• [What you have to do]: Return every entry in full, with no alterations.

◇ ◇ ◇

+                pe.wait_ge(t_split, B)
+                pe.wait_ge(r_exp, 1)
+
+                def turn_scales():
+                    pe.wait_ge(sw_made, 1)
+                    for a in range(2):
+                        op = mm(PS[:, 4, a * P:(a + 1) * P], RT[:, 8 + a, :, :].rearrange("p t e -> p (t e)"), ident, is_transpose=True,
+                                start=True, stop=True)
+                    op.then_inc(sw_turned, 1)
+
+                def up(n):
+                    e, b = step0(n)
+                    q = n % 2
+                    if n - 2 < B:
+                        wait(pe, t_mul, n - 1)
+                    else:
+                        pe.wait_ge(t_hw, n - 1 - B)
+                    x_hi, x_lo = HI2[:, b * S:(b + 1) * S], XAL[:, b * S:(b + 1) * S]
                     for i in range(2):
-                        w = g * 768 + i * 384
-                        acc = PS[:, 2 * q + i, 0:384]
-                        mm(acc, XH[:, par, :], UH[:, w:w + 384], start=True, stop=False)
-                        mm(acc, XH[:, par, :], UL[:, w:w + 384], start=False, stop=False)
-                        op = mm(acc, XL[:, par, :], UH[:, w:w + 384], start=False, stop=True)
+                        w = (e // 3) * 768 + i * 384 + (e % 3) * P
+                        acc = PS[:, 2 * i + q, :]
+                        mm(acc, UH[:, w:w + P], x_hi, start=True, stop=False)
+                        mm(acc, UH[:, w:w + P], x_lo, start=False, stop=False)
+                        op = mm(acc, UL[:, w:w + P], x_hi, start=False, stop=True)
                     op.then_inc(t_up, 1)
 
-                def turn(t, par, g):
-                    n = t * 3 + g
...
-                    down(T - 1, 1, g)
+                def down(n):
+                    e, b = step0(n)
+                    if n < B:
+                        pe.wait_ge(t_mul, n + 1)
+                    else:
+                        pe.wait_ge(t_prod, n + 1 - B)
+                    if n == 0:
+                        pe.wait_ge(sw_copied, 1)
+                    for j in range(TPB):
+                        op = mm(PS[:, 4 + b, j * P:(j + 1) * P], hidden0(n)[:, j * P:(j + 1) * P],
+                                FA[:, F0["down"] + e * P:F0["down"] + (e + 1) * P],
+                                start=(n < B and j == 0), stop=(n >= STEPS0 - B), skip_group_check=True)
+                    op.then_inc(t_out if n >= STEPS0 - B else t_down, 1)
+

◇ ◇ ◇

• [Output of the exercise]:
+                pe.wait_ge(t_split, B)
+                pe.wait_ge(r_exp, 1)
+
+                def turn_scales():
+                    pe.wait_ge(sw_made, 1)
+                    for a in range(2):
+                        op = mm(PS[:, 4, a * P:(a + 1) * P], RT[:, 8 + a, :, :].rearrange("p t e -> p (t e)"), ident, is_transpose=True,
+                                start=True, stop=True)
+                    op.then_inc(sw_turned, 1)
+
+                def up(n):
+                    e, b = step0(n)
+                    q = n % 2
+                    if n - 2 < B:
+                        wait(pe, t_mul, n - 1)
+                    else:
+                        pe.wait_ge(t_hw, n - 1 - B)
+                    x_hi, x_lo = HI2[:, b * S:(b + 1) * S], XAL[:, b * S:(b + 1) * S]
                     for i in range(2):
-                        w = g * 768 + i * 384
-                        acc = PS[:, 2 * q + i, 0:384]
-                        mm(acc, XH[:, par, :], UH[:, w:w + 384], start=True, stop=False)
-                        mm(acc, XH[:, par, :], UL[:, w:w + 384], start=False, stop=False)
-                        op = mm(acc, XL[:, par, :], UH[:, w:w + 384], start=False, stop=True)
+                        w = (e // 3) * 768 + i * 384 + (e % 3) * P
+                        acc = PS[:, 2 * i + q, :]
+                        mm(acc, UH[:, w:w + P], x_hi, start=True, stop=False)
+                        mm(acc, UH[:, w:w + P], x_lo, start=False, stop=False)
+                        op = mm(acc, UL[:, w:w + P], x_hi, start=False, stop=True)
                     op.then_inc(t_up, 1)
 
-                def turn(t, par, g):
-                    n = t * 3 + g
...
-                    down(T - 1, 1, g)
+                def down(n):
+                    e, b = step0(n)
+                    if n < B:
+                        pe.wait_ge(t_mul, n + 1)
+                    else:
+                        pe.wait_ge(t_prod, n + 1 - B)
+                    if n == 0:
+                        pe.wait_ge(sw_copied, 1)
+                    for j in range(TPB):
+                        op = mm(PS[:, 4 + b, j * P:(j + 1) * P], hidden0(n)[:, j * P:(j + 1) * P],
+                                FA[:, F0["down"] + e * P:F0["down"] + (e + 1) * P],
+                                start=(n < B and j == 0), stop=(n >= STEPS0 - B), skip_group_check=True)
+                    op.then_inc(t_out if n >= STEPS0 - B else t_down, 1)
+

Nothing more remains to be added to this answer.